38. The power strip assembly as claimed in claim 1, characterized in that, The power strip body includes a housing and a power supply module disposed inside the housing, and the housing is provided with a first power outlet; The power supply module includes a plug-in terminal and a safety door assembly. The safety door assembly includes a fixed base and a movable stop connected to the fixed base. The fixed base is connected to the housing and covers the first power outlet. The fixed base has a socket corresponding to the position of the plug-in terminal. The movable stop is connected to the side of the fixed base away from the plug-in terminal, and the movable stop is configured to be able to move relative to the fixed base to a blocking position that blocks the socket and to an open position that opens the socket.

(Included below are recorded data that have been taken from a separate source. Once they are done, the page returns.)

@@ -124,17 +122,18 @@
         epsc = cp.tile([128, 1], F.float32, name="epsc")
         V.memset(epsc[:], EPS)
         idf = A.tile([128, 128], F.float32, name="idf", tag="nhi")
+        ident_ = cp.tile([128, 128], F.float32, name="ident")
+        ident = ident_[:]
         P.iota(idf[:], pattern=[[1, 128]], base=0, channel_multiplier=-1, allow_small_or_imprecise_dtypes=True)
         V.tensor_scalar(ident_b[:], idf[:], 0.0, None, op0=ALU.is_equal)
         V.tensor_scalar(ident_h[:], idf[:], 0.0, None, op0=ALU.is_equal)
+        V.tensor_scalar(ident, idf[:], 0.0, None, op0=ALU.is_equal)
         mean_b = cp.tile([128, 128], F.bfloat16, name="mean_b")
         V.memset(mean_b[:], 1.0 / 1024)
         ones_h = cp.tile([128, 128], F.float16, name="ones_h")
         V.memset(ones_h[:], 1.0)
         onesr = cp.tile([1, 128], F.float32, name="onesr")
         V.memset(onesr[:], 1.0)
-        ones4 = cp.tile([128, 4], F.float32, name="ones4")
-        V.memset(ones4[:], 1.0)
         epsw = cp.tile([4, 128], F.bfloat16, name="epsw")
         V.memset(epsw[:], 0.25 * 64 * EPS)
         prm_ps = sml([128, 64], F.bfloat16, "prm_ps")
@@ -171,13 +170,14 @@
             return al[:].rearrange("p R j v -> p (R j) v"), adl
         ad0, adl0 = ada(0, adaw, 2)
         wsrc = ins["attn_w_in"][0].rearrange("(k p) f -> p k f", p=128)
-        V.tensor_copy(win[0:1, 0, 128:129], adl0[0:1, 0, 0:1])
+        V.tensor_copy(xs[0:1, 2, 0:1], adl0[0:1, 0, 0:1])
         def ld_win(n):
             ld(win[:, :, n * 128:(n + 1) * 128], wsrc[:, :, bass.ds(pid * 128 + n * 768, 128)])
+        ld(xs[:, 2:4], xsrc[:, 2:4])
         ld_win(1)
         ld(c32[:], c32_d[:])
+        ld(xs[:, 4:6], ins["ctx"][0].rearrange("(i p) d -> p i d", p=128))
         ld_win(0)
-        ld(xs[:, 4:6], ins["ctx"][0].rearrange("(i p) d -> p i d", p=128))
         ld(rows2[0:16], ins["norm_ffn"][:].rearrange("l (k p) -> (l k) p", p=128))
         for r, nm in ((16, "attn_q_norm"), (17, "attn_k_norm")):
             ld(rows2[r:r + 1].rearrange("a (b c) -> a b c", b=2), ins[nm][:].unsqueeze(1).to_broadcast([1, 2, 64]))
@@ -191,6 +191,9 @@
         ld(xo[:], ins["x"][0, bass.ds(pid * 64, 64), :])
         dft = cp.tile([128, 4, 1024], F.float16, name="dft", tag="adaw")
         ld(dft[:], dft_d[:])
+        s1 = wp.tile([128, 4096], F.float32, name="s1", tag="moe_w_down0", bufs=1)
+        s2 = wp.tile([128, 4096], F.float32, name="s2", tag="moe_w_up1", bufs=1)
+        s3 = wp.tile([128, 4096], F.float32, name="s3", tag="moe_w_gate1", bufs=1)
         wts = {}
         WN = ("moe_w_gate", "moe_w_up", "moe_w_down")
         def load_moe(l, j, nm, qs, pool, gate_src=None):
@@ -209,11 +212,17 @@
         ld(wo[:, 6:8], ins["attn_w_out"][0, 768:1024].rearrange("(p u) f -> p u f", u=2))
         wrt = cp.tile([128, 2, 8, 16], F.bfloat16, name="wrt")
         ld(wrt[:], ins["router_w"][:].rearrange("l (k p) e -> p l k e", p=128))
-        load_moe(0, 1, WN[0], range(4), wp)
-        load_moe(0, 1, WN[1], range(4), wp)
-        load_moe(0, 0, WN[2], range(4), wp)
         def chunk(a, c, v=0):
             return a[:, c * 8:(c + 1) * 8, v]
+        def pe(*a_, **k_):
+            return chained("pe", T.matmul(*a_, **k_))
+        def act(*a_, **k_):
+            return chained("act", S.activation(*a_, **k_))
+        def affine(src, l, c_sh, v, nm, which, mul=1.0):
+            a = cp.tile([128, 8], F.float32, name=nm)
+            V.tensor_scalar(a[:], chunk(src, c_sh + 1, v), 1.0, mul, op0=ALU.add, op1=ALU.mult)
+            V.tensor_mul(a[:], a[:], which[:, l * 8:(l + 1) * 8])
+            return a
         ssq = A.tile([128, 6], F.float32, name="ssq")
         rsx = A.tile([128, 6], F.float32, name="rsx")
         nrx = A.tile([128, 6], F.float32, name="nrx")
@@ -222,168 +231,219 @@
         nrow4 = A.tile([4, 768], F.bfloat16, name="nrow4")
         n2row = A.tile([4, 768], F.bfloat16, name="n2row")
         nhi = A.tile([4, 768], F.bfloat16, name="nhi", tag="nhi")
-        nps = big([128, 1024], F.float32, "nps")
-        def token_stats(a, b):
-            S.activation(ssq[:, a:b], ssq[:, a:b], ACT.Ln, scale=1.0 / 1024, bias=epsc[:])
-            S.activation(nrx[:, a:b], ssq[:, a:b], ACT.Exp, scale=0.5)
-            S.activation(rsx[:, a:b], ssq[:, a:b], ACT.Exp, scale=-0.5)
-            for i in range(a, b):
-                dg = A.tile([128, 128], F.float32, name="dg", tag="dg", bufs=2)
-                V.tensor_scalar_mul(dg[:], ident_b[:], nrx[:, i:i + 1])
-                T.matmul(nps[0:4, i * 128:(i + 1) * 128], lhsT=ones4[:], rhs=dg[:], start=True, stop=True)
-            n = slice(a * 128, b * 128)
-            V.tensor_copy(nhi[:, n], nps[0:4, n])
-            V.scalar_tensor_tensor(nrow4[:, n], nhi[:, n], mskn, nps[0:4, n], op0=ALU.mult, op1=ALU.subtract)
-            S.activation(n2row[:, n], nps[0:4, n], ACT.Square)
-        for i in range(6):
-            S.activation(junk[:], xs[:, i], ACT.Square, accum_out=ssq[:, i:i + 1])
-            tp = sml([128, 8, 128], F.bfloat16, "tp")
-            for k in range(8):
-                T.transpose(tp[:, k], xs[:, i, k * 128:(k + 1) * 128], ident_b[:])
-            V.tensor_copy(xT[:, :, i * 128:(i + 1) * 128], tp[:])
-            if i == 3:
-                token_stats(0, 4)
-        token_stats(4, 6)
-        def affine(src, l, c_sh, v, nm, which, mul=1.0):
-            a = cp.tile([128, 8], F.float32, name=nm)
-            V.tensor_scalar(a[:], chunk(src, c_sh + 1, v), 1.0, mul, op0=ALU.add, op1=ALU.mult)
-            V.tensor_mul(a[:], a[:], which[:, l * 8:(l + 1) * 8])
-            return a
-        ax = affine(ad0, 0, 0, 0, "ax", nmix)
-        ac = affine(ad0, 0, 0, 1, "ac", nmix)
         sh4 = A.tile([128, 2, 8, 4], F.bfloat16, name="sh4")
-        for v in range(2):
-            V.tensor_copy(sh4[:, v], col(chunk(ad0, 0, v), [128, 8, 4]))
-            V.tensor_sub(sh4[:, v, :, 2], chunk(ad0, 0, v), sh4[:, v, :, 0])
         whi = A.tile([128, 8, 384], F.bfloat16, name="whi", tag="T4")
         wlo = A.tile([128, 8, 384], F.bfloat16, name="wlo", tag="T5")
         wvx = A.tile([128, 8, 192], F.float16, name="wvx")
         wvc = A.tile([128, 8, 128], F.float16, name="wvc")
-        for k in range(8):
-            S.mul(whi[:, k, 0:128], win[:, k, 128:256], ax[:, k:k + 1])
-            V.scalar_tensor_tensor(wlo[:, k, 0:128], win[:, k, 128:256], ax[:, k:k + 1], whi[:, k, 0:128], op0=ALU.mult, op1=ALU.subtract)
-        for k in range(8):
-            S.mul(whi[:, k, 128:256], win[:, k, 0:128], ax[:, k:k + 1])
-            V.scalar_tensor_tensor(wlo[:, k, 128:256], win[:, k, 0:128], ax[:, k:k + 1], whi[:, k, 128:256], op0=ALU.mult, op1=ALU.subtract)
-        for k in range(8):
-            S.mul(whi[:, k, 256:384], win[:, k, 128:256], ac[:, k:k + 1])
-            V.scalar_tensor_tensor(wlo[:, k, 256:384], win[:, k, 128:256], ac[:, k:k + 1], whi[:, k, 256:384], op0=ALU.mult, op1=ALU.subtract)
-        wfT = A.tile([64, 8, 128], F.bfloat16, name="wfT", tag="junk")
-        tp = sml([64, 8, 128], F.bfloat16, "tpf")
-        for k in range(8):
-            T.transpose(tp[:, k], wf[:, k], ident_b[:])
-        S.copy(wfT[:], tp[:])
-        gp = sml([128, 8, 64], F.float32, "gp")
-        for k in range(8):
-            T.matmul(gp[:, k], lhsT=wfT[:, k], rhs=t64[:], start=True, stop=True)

39. The power strip assembly as claimed in claim 38, characterized in that, The fixed base is provided with a groove extending along the axis perpendicular to the socket, and the movable block is provided with a guide protrusion that extends into the groove so that the movable block can slide along the axis perpendicular to the socket to the blocked position and the open position, and the groove restricts the movable block from disengaging from the fixed base relative to the base along the axis of the socket.

40. The power strip assembly as claimed in claim 1, characterized in that, The power strip body includes a housing and a power supply module disposed within the housing; the power strip assembly also includes a power supply wire, which includes a power supply plug and a power supply conductor, one end of which is electrically connected to the power supply plug and the other end of which passes through the housing and is electrically connected to the power supply module; or, The power strip body includes a housing and a power supply module disposed within the housing; the housing has a power outlet, and the power supply module has a power terminal opposite to the power outlet; the power strip assembly also includes a power supply wire, which includes a power plug, a power lead wire, and a power plug, one end of the power lead wire being electrically connected to the power plug and the other end being electrically connected to the power plug, and the power plug being detachably inserted through the power outlet and electrically connected to the power terminal to supply power to the power supply module; or, The power strip body includes a first outer shell and a first power supply module disposed within the first outer shell. The base includes a second outer shell and a second power supply module disposed within the second outer shell. The first power supply module has a first conductive terminal passing through the first outer shell, and the second power supply module has a second conductive terminal passing through the second outer shell. The power strip assembly is configured such that the first conductive terminal and the second conductive terminal are detachably electrically connected after the power strip body is connected to the base. The power strip assembly also includes a power supply wire, which includes a power supply plug and a power supply conductor. One end of the power supply conductor is electrically connected to the power supply plug, and the other end passes through the second outer shell and is electrically connected to the second power supply module, so that the power supply wire supplies power to the first power supply module through the second power supply module.